Nährstoffe für die Pflanzen

Auf Ihrem Gartenboden werden die Pflanzen nur dann gut gedeihen, wenn der Boden ausreichend Nährstoffe enthält. Für ihr Blattwachstum benötigen Pflanzen vor allem Stickstoff, ebenso wichtig sind aber auch Nährstoffe wie Phosphor, Kalium und Magnesium. Diese Nährstoffe werden von den Pflanzen während ihres Wachstums verbraucht und müssen dem Boden daher ständig wieder zugeführt werden. Für diesen Zweck verwendet man Düngemittel aus dem Handel oder auch den eigenen Kompost aus dem Garten. Eine weitere Möglichkeit bietet eine Gründüngung. Hierfür nutzt man Pflanzen wie die Lupinen, die dem Boden wieder Nährstoffe zuführen.

Ein weiterer Pluspunkt für ein gutes Wachstum der Pflanzen ist ein lockerer Boden. In ihm haben es die Pflanzen leicht, neue Wurzeln zu schlagen. Für einen lockeren Boden sorgen die vielen kleinen Mikroorganismen im Erdreich und vor allem die Regenwürmer. Sie selbst können die Bodenstruktur durch regelmäßiges Hacken oder durch das Umgraben der Beete verbessern. In einem sehr dichten Boden kann es aber auch hilfreich sein, etwas Sand einzuarbeiten. Dadurch verdichtet sich die Erde nach dem Regen nicht so leicht und es entsteht keine Staunässe, die vielen Pflanzen schadet.
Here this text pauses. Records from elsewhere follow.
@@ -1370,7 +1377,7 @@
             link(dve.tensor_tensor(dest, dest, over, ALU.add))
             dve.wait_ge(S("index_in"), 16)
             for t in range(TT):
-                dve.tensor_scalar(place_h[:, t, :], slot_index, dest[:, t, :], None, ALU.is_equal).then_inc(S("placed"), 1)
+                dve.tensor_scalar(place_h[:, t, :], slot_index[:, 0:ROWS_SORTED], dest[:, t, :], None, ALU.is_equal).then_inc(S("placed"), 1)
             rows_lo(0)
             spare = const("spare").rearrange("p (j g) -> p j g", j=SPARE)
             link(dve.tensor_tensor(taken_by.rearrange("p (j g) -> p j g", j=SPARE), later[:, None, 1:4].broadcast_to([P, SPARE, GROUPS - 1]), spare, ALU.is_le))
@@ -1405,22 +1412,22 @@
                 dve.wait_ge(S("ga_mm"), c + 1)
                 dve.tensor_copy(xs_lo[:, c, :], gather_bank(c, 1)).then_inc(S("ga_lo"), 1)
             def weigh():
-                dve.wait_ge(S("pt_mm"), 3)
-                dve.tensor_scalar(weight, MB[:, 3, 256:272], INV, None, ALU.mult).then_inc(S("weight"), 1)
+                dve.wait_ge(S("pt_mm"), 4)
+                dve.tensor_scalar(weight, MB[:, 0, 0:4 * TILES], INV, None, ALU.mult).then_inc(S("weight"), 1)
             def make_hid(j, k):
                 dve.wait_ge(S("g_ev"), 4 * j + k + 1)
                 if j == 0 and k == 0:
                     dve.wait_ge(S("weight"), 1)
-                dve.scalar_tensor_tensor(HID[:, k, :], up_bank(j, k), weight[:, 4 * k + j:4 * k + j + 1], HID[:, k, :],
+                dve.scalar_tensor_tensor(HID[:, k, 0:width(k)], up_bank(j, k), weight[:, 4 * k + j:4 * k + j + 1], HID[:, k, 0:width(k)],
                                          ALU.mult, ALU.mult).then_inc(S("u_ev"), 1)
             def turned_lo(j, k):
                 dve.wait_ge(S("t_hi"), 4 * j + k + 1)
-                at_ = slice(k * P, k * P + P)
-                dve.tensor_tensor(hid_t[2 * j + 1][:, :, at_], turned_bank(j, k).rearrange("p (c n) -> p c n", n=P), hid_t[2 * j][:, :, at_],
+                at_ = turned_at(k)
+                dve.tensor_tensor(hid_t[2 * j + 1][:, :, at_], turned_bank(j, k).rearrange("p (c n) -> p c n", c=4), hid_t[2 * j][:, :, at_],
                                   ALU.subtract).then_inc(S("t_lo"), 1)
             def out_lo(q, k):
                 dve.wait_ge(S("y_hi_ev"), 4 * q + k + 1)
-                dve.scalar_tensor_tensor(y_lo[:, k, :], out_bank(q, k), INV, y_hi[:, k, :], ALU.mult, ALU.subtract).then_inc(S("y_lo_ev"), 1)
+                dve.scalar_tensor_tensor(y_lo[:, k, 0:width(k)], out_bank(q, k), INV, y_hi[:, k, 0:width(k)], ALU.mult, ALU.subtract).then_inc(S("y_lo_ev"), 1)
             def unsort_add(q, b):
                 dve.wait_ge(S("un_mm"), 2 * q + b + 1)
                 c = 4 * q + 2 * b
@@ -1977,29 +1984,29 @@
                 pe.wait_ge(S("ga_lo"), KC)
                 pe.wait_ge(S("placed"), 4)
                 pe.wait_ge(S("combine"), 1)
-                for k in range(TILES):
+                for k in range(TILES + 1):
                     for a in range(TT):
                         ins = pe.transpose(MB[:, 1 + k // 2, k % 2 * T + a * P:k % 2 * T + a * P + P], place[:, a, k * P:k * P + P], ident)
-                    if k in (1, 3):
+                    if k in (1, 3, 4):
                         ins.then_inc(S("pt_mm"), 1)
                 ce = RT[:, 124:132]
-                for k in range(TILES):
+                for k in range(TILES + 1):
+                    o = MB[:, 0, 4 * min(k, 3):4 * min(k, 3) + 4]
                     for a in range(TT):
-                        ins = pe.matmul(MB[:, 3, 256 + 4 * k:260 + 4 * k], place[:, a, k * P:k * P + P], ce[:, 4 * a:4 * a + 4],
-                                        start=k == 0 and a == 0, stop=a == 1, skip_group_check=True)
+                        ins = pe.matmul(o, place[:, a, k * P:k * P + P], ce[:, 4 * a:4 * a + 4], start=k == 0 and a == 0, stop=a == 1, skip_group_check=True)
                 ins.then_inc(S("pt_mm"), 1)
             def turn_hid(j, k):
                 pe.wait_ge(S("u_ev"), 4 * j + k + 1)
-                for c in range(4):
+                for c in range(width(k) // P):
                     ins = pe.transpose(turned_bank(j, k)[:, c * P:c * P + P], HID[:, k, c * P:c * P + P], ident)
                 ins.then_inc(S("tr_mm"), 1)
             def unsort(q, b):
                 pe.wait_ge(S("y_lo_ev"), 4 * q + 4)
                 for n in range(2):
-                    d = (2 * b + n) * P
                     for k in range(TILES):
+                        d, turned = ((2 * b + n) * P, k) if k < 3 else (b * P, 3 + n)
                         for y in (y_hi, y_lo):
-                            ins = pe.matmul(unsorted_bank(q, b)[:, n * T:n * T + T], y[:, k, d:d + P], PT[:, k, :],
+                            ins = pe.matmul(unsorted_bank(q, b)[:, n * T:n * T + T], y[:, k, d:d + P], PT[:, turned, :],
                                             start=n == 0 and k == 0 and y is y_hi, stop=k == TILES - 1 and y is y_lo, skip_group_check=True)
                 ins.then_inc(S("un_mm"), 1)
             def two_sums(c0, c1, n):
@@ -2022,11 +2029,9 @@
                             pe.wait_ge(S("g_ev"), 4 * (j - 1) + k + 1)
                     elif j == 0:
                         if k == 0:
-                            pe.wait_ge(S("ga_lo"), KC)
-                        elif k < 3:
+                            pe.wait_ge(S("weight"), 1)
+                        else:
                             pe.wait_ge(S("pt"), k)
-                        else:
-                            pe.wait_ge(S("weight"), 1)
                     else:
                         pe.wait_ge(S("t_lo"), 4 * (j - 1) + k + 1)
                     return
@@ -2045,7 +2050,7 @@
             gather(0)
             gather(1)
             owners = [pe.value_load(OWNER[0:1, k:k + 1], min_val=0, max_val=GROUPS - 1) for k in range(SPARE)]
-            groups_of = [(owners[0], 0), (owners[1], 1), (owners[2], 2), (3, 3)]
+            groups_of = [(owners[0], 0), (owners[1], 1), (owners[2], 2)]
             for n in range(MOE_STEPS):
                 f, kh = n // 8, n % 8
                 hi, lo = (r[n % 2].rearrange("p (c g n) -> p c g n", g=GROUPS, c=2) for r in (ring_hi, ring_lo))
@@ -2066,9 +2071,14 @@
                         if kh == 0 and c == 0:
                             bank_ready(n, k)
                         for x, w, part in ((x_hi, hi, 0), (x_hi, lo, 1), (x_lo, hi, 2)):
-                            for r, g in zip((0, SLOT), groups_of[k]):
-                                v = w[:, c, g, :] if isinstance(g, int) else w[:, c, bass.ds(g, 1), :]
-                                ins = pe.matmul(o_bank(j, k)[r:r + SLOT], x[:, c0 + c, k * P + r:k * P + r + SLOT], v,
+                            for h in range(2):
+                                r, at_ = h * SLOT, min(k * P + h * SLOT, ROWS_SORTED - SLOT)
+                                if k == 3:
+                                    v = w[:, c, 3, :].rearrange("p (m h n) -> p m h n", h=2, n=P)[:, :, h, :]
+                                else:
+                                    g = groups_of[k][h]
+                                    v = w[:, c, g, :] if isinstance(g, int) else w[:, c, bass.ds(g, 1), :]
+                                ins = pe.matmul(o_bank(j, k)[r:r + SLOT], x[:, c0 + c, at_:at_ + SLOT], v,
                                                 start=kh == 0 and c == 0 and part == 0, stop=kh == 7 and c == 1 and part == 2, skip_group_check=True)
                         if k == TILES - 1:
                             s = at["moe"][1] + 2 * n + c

Zusammenfassend sind folgende Punkte bei der Bestimmung der Bodenbeschaffenheit wichtig:

  • Handelt es sich um einen schweren oder leichten Boden?
  • Wie hoch ist der pH-Wert?
  • Enthält der Boden genügend Nährstoffe?
  • Ist die Erde locker genug?

Eine gute Vorbereitung des Bodens ist ebenso wichtig wie die spätere Pflege der Pflanzen. Hierbei können Sie, wenn Sie möchten, auch professionelle Hilfe in Anspruch nehmen. Viele Labore bieten die Untersuchungen von Bodenproben an und geben Ihnen gute Ratschläge, auf welche Weise sich die Beschaffenheit Ihres Gartenbodens verbessern lässt. Dieser Service wird inzwischen auch im Internet angeboten, sodass Sie die Probe einfach per Post einschicken können.